Thursday, April 16, 2015

Strangers on a Train

My stay in Novosibirsk was brief—one day was long enough to ascertain that Siberia’s largest city is also its least attractive. So after a performance of “The Queen of Spades” at the Novosibirsk Opera, I changed into my “train outfit” (which I am going to burn at the end of this trip, or maybe even next week), and dashed off to catch an overnight train to Krasnoyarsk.

My planned route (I’m at the fourth star on the map)

I found my way to my compartment, where a woman was fast asleep in one of the lower beds and a guy was eating instant noodles in one of the upper beds.

“Hello,” he said, his English completely devoid of any Russian accent.
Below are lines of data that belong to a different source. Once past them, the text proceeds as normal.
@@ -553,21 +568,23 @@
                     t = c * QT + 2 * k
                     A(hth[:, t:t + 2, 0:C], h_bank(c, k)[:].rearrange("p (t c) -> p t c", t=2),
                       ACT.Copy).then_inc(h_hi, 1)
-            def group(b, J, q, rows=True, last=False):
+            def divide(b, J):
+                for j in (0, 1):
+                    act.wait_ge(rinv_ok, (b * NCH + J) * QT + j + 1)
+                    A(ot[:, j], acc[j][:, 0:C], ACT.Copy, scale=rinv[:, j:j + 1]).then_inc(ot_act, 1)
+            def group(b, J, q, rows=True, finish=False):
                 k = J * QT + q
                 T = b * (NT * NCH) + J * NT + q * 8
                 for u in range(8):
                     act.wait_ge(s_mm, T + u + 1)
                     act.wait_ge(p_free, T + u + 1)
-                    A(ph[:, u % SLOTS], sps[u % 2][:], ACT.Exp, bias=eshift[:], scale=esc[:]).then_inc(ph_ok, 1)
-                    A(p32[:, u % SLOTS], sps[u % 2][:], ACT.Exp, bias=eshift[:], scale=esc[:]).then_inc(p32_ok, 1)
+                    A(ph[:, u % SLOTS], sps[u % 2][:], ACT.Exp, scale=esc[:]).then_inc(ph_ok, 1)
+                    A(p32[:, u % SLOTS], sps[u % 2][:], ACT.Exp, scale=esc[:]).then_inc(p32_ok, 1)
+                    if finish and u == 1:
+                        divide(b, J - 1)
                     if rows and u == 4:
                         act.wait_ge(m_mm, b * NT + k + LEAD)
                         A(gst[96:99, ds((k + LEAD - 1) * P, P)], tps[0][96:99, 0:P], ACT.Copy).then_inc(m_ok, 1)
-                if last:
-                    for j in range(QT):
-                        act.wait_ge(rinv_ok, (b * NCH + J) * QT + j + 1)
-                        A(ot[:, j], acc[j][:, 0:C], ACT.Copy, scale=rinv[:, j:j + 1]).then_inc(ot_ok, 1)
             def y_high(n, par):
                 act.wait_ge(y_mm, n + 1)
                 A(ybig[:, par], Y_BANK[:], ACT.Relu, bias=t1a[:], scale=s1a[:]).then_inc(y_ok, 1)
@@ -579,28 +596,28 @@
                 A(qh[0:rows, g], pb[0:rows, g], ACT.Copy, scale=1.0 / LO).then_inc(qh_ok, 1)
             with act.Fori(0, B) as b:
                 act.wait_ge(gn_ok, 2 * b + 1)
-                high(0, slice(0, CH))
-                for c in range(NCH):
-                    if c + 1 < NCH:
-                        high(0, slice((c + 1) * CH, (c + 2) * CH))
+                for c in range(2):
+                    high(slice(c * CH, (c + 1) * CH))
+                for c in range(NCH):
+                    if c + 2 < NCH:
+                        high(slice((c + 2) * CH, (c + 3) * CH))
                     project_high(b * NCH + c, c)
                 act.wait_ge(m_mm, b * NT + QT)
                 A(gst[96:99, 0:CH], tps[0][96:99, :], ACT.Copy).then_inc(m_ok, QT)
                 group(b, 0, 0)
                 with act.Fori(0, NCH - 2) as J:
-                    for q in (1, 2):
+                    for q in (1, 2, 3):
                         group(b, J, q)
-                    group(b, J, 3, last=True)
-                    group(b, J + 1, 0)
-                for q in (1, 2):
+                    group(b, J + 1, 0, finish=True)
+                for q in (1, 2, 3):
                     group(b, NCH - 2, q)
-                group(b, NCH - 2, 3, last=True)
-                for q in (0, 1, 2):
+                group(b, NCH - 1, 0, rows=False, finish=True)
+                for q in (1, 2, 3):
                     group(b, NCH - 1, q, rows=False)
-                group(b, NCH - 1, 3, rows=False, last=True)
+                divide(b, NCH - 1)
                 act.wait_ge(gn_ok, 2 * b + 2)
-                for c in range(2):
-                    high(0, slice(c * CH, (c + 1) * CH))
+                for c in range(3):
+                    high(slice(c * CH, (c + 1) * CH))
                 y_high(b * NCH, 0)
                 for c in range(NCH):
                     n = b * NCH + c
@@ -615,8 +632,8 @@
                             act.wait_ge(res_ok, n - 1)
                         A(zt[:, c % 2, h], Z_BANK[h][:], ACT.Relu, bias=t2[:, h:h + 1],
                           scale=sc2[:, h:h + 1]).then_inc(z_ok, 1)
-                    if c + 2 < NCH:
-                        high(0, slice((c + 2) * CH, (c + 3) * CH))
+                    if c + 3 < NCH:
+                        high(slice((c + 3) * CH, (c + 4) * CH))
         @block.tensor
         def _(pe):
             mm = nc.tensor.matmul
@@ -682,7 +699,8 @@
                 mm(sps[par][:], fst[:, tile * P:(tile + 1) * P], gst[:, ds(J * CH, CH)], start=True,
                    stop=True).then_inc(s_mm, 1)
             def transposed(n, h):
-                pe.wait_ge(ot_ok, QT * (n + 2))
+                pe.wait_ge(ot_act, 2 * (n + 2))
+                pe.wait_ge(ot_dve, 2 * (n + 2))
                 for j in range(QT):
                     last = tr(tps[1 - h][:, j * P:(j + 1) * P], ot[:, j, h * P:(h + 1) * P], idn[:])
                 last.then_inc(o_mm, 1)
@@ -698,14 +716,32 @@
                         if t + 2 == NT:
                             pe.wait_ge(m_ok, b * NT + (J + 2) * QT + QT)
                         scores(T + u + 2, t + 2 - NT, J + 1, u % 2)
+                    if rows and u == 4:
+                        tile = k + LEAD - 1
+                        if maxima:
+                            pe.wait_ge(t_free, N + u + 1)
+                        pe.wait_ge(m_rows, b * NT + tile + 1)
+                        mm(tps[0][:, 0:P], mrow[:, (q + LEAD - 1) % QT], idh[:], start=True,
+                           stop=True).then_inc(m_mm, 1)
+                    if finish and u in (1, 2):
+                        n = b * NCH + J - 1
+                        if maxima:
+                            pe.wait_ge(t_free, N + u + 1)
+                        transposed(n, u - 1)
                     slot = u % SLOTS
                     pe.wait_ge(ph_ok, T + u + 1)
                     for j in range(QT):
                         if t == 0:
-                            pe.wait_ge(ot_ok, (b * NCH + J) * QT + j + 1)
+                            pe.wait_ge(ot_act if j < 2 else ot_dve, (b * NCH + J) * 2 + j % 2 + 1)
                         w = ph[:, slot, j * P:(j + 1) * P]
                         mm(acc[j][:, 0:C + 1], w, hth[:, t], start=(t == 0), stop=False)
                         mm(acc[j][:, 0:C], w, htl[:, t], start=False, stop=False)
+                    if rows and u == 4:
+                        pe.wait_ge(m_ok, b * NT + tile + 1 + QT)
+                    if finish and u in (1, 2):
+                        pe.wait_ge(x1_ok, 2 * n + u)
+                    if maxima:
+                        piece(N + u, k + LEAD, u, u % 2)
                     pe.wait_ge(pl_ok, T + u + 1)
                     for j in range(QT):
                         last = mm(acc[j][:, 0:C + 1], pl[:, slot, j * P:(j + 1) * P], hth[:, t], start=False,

It was the first time I’d heard anything but Russian on the train, so it took me a second to fight off the automatic zdravstvuyte. Once I found the proper English greeting, I learned that my new compartment mate was a Dutchman named Robin.* He was taking the train from Moscow to Beijing via Mongolia, and had already been on the train for two days straight. Like me, he had yet to cross paths with any other foreigners, but since he didn’t speak any Russian he was especially grateful for some English-speaking company. We began chatting, and it soon came out that he was something of a beer aficionado who hopes to open his own microbrewery someday. I asked him what he thought of Russian beer, but he still hadn’t tried it.
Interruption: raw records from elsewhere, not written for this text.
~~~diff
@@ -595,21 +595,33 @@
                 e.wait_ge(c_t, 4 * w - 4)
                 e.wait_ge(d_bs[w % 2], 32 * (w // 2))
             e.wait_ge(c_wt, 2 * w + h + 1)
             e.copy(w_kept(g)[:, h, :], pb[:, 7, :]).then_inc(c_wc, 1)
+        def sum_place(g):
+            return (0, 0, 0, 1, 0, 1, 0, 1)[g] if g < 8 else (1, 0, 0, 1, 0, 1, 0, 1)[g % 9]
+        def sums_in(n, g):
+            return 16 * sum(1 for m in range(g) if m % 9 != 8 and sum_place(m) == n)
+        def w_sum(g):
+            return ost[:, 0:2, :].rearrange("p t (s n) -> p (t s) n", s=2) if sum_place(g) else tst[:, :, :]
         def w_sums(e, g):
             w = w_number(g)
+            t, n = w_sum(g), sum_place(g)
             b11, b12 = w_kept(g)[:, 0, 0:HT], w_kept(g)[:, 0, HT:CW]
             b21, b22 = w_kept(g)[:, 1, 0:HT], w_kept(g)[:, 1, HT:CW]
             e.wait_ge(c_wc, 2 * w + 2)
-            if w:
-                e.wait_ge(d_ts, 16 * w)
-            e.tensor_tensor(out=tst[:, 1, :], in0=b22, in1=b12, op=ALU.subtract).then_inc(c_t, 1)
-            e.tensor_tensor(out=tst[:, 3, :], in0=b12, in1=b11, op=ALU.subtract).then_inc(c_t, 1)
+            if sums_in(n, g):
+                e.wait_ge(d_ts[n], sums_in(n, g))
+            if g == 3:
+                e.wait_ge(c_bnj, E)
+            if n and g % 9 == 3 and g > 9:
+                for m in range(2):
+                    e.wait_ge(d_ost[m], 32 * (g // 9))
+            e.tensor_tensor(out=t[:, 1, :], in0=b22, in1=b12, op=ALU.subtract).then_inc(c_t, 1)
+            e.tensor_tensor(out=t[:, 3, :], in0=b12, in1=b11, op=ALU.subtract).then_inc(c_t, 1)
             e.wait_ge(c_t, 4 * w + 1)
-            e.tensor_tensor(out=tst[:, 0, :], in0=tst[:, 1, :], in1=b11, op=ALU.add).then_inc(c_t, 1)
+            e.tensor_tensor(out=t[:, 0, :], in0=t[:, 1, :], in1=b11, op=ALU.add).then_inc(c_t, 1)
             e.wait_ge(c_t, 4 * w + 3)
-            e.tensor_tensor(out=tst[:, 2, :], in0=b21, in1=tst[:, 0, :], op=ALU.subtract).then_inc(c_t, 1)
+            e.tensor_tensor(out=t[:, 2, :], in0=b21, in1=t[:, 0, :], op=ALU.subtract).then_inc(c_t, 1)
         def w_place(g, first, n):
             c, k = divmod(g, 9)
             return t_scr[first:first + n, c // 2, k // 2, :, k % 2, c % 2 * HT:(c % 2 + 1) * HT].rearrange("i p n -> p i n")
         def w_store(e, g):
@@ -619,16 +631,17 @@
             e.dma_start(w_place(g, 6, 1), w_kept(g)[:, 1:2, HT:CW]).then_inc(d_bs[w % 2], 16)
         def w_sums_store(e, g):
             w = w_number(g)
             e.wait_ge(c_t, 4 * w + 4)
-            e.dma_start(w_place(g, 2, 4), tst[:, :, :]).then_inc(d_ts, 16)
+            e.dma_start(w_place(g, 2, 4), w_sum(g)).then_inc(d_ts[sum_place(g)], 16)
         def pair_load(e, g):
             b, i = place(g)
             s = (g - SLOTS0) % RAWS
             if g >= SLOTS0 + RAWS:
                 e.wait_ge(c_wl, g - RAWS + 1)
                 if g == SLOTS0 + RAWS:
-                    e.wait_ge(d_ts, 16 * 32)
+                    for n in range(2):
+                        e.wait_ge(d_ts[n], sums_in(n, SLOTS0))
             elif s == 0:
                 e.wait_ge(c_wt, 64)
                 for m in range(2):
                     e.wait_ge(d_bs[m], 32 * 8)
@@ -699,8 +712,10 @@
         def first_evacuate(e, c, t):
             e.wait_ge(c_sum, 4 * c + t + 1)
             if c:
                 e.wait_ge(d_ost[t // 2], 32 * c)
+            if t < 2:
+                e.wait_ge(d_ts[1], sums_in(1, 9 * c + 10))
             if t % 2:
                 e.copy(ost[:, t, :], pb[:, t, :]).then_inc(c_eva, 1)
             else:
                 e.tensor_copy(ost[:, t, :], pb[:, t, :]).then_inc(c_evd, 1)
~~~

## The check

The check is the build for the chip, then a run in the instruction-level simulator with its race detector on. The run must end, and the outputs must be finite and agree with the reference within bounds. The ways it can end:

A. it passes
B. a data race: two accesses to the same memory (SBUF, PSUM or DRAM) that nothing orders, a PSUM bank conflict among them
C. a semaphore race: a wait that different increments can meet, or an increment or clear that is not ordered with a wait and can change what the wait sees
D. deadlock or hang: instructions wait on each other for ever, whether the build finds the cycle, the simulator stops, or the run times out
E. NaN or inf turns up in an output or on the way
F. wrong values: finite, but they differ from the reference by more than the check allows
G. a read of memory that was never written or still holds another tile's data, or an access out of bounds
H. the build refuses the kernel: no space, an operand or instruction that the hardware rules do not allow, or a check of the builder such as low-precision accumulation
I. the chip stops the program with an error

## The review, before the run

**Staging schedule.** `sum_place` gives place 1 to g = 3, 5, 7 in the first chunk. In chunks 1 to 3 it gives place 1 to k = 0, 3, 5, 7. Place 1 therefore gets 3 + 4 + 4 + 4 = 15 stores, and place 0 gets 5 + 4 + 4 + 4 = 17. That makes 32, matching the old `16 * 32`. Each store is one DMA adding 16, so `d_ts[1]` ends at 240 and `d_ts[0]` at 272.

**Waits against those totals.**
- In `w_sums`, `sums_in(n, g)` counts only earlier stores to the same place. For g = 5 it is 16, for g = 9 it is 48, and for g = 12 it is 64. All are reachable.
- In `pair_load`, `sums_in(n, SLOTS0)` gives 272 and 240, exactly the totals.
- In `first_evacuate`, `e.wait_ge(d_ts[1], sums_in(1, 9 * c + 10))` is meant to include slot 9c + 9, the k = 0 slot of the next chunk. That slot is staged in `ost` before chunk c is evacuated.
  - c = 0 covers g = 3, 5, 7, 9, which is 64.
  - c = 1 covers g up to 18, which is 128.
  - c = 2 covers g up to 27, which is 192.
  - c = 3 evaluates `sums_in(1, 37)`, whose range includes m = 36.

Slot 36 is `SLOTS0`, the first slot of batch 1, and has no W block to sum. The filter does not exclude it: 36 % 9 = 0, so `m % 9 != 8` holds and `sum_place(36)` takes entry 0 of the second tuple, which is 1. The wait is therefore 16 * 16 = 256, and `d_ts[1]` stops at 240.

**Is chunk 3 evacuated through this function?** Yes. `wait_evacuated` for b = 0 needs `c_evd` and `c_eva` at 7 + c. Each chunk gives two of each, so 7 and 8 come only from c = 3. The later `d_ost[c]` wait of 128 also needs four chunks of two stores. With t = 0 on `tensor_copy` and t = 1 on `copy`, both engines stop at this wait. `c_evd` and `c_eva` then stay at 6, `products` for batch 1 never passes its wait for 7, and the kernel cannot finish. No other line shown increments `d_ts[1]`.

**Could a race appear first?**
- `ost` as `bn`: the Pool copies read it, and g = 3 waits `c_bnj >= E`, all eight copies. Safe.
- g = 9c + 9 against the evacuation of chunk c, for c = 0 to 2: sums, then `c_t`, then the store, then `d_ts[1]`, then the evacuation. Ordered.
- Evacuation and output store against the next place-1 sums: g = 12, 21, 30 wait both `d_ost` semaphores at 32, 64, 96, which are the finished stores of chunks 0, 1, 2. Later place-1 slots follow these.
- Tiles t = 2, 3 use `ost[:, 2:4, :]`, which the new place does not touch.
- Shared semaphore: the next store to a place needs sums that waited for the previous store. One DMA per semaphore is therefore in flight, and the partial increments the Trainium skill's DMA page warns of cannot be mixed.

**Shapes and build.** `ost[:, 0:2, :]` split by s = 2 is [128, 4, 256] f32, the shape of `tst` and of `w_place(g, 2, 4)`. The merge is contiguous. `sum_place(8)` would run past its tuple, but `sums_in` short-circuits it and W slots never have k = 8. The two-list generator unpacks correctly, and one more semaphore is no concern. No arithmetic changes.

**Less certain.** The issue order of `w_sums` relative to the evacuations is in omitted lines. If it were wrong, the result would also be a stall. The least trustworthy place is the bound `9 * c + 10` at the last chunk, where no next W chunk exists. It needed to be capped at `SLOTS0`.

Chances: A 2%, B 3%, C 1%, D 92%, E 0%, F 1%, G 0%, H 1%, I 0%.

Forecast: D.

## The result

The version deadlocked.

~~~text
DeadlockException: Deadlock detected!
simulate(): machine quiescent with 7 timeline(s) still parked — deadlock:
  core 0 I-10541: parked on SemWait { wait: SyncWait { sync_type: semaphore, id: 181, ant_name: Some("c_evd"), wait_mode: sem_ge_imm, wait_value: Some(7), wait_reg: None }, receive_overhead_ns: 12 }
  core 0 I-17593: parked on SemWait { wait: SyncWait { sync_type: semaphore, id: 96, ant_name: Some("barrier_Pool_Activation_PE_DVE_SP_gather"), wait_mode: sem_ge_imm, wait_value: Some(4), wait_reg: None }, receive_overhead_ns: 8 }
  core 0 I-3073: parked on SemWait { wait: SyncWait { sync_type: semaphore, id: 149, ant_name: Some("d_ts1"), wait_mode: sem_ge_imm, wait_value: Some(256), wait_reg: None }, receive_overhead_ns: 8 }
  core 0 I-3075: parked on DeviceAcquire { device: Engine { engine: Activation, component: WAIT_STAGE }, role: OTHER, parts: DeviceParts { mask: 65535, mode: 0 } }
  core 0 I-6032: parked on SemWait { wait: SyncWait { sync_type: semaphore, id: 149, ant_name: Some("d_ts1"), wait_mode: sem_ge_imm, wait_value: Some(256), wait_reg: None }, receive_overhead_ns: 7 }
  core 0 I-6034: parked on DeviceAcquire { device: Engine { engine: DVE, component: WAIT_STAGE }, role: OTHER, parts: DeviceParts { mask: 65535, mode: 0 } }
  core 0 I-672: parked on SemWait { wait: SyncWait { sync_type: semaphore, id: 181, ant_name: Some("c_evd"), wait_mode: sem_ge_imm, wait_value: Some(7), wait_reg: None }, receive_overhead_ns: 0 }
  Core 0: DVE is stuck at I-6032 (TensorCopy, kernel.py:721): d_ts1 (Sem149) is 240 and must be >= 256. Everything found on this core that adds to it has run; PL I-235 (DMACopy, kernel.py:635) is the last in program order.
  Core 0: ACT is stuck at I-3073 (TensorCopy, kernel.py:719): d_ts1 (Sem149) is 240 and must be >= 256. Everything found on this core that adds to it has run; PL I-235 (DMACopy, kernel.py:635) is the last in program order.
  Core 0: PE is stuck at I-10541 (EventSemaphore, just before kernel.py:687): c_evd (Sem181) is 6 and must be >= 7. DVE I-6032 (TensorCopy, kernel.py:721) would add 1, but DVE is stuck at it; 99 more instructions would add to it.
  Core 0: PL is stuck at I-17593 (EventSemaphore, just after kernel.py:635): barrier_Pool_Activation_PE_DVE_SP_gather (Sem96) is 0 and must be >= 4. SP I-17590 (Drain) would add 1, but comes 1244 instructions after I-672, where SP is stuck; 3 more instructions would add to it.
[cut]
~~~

“What?! Let’s go buy beers in the dining car,” I suggested.

He looked at me in surprise. “You mean you can leave the car?” 

As I led him from one railway coach to the next, I felt like I was going to more or less blow his mind when I introduced him to the wonders of the dining car (although he was already fairly blown away by the novelty of leaving Car 5). But when I tried the door, it was locked. It seemed that the dining car had closed at midnight and we were too late. I tried to see if a porter would sell me some beer, but they just shook their heads disdainfully and reminded me that they don’t peddle pivo.

Incidentally, there was beer in my compartment on the prior train ride

We returned to our compartment in defeat, where we found our remaining travel mate blinking herself awake. This was Lyubov, a recently retired schoolteacher of Tatar origin who lives in Khanty-Mansiysk (an oil boom town to the north). She had just come from Omsk, where she’d been visiting her daughter and frequenting cat shows, and was now going to Krasnoyarsk to visit her sister for two weeks. The three of us stayed up chatting in a mix of Russian and English, and shared Dutch candy care of Robin and Kazakh chocolate care of Lyubov. I, uselessly, had nothing American to contribute since I destroyed the Cadbury mini-eggs I brought back from LA long before my trip started.

Before I left Moscow I had worried I might get lonely traveling solo for a month, but I am finding that there are plenty of strangers who are eager to open up to a random foreigner. There was Tatiana, who was so friendly that she even kissed the cranky porters on the cheek; Roman, a military officer who asked such interesting and in-depth questions about American culture and politics that I felt bad about my linguistically inadequate answers; and Artem, a mid-20s engineer who wants to leave Russia and was disappointed that I didn’t share his intense dislike of the Motherland. I guess Dima was right when he said before I left, “Russians don’t need therapists—we’ll tell anyone who will listen about our problems.”

*Hi, Robin! Hope you made it safely to Listvyanka and finally got to enjoy that shower!